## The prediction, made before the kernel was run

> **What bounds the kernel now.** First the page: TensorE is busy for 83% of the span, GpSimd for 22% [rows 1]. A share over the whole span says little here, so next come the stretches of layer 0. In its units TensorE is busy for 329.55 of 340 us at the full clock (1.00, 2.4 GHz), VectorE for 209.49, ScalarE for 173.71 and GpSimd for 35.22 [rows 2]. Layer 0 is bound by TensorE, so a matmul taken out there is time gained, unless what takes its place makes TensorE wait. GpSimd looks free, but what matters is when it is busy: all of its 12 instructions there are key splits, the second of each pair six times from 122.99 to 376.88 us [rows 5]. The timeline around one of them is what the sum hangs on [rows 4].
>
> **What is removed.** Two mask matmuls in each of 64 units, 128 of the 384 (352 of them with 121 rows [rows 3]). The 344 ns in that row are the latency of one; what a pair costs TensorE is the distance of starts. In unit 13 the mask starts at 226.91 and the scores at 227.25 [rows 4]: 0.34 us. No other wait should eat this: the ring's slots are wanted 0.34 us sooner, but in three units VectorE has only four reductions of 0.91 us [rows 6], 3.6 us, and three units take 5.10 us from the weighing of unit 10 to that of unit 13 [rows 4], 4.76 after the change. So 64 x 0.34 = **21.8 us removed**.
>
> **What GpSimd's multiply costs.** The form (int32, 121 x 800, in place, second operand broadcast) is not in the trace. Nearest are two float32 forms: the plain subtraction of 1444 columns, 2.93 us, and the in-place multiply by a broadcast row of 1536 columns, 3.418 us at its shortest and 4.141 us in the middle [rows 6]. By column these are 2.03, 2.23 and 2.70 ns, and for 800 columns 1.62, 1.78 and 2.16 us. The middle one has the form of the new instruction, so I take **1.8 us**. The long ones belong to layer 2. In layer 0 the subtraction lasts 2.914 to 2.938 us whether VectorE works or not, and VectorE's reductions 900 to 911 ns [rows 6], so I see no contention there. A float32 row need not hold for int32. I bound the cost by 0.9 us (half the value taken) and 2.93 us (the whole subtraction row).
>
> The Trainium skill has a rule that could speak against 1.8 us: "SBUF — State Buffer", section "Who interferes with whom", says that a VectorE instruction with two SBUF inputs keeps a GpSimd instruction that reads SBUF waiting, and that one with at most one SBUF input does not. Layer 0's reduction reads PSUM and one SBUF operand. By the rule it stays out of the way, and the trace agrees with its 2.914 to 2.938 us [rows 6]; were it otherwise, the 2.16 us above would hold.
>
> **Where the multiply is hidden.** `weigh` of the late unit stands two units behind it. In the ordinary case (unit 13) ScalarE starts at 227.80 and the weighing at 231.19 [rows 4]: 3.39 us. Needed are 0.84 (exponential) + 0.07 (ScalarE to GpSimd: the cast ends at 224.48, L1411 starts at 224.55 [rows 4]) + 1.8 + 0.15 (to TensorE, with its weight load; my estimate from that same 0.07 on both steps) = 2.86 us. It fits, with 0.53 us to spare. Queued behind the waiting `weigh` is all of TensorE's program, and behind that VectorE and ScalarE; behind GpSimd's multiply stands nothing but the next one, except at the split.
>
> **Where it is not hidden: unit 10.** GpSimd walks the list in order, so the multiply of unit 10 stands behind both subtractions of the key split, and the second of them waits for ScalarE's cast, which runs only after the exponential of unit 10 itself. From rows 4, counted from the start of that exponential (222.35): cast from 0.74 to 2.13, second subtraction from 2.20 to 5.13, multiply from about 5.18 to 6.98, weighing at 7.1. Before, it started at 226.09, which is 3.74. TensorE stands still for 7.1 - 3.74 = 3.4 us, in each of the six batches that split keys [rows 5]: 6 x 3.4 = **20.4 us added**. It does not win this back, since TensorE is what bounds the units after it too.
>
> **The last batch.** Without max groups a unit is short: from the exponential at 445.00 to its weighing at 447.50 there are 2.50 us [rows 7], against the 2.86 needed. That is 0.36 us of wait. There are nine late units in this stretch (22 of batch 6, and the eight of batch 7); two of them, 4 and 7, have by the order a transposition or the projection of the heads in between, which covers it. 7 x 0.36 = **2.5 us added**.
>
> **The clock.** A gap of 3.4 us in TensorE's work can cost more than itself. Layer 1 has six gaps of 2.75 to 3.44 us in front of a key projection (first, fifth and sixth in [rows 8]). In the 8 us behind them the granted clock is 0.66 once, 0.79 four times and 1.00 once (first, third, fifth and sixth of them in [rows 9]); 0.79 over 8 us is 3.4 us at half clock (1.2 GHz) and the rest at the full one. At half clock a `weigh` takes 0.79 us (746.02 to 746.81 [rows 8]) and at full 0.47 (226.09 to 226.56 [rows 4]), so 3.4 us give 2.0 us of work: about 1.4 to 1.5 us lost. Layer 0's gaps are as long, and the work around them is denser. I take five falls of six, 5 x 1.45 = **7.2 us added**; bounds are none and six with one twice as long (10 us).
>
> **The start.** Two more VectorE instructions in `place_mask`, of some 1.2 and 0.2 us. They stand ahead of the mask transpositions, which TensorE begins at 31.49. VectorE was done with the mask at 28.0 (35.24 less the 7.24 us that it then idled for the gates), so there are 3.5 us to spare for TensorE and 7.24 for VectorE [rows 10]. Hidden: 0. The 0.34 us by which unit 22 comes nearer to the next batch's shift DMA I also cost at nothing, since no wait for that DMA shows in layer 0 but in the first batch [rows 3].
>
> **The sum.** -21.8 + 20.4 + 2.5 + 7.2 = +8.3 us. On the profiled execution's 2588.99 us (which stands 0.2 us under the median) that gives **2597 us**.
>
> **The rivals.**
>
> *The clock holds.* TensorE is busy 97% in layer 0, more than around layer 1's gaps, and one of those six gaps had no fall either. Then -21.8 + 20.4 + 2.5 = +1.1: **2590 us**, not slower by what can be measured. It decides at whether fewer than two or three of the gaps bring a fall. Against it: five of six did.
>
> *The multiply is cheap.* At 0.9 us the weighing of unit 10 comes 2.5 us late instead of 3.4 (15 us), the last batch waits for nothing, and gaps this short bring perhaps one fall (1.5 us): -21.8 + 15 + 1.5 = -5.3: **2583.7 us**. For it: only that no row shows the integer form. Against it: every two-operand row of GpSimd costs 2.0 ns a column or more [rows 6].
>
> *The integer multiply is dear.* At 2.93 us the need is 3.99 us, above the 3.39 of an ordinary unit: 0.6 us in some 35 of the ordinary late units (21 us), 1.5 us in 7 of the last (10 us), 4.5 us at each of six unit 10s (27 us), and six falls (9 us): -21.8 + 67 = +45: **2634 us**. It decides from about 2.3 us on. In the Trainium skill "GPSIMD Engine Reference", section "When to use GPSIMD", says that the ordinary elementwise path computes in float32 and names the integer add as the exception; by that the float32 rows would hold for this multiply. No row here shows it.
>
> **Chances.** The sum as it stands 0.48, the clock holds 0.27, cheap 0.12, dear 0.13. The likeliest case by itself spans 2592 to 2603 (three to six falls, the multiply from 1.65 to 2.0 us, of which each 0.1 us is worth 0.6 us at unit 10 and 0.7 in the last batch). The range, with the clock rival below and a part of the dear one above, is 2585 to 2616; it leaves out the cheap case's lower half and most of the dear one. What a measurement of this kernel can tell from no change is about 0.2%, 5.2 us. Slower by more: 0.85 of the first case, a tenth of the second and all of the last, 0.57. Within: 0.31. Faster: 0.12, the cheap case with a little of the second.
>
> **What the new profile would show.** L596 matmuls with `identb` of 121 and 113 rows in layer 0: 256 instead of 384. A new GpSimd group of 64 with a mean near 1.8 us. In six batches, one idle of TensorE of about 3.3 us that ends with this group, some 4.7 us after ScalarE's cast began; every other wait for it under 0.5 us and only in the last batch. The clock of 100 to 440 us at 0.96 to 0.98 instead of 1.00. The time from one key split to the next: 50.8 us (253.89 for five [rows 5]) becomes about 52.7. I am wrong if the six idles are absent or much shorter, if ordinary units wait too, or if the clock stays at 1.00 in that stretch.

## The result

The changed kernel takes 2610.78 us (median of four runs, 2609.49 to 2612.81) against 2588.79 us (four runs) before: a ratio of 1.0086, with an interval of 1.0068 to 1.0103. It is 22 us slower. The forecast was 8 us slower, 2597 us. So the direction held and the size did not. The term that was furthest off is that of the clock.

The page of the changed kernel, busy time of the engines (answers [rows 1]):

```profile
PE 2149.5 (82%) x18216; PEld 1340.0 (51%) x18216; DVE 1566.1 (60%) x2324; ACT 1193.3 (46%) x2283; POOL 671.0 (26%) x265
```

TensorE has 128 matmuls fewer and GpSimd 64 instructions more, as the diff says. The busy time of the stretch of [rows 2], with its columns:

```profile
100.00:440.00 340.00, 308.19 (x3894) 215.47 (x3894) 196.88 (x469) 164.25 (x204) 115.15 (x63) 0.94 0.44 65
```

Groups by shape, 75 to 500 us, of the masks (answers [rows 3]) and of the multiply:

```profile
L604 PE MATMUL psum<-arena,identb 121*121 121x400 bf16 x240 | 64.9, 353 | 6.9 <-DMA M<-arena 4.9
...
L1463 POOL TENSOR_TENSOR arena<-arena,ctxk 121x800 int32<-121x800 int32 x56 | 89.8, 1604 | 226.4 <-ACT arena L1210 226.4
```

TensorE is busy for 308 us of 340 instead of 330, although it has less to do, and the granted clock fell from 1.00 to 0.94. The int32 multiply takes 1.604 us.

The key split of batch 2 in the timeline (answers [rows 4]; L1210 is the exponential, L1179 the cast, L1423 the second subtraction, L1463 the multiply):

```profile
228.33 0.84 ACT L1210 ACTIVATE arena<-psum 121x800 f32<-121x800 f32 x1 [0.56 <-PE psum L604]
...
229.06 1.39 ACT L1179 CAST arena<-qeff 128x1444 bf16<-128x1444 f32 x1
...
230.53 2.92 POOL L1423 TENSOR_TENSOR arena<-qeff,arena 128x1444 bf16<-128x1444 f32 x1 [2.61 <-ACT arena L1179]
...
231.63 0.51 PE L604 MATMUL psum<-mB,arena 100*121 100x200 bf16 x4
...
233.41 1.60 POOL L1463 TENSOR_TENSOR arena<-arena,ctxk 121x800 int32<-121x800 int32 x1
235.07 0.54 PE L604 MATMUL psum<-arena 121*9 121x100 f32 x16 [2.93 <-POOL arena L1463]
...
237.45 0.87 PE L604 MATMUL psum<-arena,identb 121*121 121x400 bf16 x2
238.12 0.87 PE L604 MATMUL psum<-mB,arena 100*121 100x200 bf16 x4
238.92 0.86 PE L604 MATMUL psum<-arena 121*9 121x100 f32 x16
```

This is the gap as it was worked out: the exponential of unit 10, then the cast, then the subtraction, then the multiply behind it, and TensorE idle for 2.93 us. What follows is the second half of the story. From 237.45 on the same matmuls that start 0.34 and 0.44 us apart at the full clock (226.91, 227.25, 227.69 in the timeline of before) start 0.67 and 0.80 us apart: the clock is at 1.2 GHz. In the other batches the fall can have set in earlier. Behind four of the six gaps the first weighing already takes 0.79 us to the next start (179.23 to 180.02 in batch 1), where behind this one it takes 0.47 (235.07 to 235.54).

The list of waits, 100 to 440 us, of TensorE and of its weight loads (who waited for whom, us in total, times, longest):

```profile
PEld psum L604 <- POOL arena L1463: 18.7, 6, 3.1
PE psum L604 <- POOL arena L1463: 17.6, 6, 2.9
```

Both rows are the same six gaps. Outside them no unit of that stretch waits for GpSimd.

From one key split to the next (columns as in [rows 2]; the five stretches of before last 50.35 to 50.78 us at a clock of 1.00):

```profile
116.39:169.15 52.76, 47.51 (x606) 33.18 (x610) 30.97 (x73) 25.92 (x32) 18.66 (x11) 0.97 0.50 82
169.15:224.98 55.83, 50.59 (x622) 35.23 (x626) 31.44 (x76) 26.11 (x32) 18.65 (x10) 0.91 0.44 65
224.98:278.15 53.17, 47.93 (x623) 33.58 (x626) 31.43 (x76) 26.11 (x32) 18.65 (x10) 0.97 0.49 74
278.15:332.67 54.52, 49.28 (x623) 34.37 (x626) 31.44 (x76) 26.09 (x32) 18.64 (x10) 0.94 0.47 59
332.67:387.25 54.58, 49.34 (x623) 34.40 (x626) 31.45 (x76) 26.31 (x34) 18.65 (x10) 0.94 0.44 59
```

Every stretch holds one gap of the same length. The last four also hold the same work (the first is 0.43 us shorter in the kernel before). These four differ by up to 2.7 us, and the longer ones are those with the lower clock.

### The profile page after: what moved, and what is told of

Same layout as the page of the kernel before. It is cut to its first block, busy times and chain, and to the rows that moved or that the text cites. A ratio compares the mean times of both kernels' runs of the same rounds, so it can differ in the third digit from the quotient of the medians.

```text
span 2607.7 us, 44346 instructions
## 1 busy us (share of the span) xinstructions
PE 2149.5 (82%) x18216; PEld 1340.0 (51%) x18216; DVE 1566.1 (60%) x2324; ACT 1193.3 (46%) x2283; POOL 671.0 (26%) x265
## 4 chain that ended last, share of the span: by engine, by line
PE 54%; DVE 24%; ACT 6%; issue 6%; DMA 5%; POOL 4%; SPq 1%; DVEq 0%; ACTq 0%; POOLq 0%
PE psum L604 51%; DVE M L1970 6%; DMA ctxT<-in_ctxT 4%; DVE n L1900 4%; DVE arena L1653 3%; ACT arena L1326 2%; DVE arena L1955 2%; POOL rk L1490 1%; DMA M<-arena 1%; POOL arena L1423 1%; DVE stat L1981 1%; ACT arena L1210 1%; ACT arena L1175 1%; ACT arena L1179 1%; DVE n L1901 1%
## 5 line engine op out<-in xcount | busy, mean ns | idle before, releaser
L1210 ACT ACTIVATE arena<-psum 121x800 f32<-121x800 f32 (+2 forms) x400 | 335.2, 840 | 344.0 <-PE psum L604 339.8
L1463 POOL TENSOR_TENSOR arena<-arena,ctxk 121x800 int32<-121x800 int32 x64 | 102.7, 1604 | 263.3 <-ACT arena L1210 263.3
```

________________________________________

● **PROBLEM STATEMENT**:
Wherever a line in the data above holds "ACTIVATE", copy that line.

● **ANSWER BELOW**:
228.33 0.84 ACT L1210 ACTIVATE arena<-psum 121x800 f32<-121x800 f32 x1 [0.56 <-PE psum L604]
L1210 ACT ACTIVATE arena<-psum 121x800 f32<-121x800 f32 (+2 forms) x400 | 335.2, 840 | 344.0 <-PE psum L604 339.8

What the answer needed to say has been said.